In the midst of the songs of praises for mothers (that are also well-deserved), we often forget about the fathers – who are not always the stereotypical distant, unapproachable and unaffectionate figure – who can be sensitive, loving, and warm as well.

People always say that life will never be the same after having a child. How exactly does becoming a father change a man? So for this Father’s Day, to appreciate the underrated parent, we decided to ask 4 of our Bloggerati fathers (Tim from, Amri of, Tian Leong of, and Gareth of to shed a light on how being a father have changed their lives.

Change in priorities
When a little human joins the family, priorities of the parents tend to change to cater to the new needy addition.
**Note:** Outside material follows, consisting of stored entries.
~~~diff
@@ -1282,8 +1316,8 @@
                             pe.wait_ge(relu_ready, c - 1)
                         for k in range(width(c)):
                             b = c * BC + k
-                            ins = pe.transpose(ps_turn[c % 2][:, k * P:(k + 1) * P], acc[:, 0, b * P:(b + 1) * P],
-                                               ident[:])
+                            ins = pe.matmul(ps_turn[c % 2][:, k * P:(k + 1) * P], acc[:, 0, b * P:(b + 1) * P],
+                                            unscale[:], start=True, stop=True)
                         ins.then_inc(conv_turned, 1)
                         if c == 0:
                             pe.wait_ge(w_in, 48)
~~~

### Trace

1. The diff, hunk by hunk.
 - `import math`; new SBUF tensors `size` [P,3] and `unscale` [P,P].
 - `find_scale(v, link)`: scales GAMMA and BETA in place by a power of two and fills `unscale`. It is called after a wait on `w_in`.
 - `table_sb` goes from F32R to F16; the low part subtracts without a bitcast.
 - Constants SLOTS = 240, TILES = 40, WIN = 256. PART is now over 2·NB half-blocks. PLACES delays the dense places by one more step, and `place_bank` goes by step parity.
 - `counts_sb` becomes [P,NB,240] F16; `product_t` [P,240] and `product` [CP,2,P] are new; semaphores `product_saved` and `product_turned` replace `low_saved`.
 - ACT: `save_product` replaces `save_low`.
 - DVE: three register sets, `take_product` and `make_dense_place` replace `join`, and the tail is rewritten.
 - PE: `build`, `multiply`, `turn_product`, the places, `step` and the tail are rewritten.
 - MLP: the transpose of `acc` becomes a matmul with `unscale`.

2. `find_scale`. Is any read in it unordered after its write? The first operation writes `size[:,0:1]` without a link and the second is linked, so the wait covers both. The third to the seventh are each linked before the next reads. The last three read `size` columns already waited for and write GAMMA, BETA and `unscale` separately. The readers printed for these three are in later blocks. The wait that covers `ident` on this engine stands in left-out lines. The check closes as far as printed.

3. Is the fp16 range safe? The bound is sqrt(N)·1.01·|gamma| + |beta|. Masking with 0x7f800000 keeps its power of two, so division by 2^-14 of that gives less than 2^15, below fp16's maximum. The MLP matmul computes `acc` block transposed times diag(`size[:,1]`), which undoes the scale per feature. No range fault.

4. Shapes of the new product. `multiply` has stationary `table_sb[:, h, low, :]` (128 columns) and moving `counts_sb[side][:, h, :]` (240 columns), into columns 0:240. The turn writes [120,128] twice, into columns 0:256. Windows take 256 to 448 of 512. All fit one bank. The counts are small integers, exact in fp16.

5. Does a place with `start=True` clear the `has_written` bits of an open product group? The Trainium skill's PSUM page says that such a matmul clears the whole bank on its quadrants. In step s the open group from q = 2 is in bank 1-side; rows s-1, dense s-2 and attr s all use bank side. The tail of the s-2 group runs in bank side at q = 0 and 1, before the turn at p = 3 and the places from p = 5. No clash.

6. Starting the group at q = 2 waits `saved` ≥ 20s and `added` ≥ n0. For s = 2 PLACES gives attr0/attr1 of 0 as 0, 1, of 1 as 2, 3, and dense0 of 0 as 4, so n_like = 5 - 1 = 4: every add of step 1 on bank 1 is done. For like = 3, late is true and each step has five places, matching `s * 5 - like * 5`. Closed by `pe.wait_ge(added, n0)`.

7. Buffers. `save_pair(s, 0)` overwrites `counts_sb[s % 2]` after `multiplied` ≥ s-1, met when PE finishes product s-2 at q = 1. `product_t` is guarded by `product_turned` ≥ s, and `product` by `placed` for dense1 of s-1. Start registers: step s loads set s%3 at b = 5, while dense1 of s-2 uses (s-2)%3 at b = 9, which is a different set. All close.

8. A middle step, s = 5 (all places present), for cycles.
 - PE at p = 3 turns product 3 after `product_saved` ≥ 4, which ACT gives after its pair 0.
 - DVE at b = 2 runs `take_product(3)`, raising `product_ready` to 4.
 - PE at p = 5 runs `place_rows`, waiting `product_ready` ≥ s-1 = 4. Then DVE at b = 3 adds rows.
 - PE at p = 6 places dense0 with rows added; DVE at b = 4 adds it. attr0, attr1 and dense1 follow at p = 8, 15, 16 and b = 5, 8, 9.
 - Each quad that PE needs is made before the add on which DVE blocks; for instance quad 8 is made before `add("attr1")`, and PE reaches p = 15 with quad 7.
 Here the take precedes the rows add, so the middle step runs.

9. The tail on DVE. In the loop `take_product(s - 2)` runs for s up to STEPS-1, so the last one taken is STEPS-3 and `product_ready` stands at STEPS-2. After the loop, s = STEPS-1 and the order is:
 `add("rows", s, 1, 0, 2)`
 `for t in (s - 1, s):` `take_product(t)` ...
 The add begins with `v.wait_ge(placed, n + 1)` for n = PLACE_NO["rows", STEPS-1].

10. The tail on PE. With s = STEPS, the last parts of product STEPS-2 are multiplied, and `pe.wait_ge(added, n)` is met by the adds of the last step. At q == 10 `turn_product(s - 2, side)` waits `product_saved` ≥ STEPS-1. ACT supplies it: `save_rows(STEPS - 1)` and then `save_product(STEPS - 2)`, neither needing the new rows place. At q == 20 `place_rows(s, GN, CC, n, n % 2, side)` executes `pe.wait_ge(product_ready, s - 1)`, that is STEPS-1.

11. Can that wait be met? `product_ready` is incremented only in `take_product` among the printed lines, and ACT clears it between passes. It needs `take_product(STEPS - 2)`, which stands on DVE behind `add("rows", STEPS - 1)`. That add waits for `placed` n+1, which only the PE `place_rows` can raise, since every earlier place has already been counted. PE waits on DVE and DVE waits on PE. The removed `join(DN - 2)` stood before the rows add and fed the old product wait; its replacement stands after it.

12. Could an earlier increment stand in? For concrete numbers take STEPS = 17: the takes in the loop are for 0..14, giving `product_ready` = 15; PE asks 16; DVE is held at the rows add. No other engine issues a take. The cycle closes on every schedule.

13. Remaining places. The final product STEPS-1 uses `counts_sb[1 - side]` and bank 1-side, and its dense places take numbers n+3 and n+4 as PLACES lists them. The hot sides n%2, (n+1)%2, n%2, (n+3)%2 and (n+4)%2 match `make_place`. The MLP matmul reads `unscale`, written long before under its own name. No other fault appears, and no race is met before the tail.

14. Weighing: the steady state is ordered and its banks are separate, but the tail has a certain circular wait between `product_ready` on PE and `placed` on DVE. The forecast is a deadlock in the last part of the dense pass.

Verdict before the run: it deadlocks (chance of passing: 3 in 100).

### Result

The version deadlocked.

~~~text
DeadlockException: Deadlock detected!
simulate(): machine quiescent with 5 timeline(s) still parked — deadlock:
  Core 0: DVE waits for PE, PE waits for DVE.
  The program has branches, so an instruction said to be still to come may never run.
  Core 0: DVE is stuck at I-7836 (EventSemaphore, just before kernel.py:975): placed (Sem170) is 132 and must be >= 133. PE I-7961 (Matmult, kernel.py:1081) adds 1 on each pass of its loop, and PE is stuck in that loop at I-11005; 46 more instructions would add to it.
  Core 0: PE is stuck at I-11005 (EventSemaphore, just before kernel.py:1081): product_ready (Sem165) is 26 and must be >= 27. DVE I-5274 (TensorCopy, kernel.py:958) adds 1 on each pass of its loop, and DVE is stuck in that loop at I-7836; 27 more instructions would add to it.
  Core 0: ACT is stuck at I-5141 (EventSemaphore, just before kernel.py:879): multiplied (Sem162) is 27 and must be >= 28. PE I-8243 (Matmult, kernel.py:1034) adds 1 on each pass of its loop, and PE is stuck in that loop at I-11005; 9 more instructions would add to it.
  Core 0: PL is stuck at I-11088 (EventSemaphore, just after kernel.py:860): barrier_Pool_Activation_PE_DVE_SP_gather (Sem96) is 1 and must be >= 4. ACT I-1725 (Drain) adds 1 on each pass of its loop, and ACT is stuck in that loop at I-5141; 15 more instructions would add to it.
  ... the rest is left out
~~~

Tian Leong, Gareth, Amri and Tim have all made it a point to spend as much time as they can with their families, rather than spending all their time at work. As Tian Leong puts it, “my family is very important to me and they always come first.”

For our co-founder, Timothy Tiah, father of the two social media famous children – Fighter and Penny, he used to chase a financial goal or a net worth life prior to joining the ranks of being a father. However, now with two kids, his new major goal have changed to just wanting to be able to raise his kids and watch them grow older.

Additionally, Amri also notices that, prior to fatherhood, everything he did was more for himself than anyone. However, he now prioritises his children over everything else, everything he does, he does it for the kids.

Balancing between family and work
“I can’t see myself on my death bed wishing I’d spent more time in the office,” – Gareth Davies,

Our Bloggerati fathers are the breadwinners for their respective families. Like every working parent, it is a challenge for them all to juggle between family and work. Time has also become more expensive and precious to them, with more demand than supply.

Tian Leong makes sure to complete his work on time in order to go home early and spend more time with his son, Aiden. However, there are some days when he has to clock in more hours in the office and is unable to make it home to put Aiden to bed. To make it up, he will make sure that he is there when Aiden wakes up the next morning.

Amri dedicates his time after work to his family. Once he’s home, he will spend time with his family, and will only attend to urgent work matters after the kids are fast asleep. Amri also makes it a point to go on at least one family holiday every three months despite the time constraint.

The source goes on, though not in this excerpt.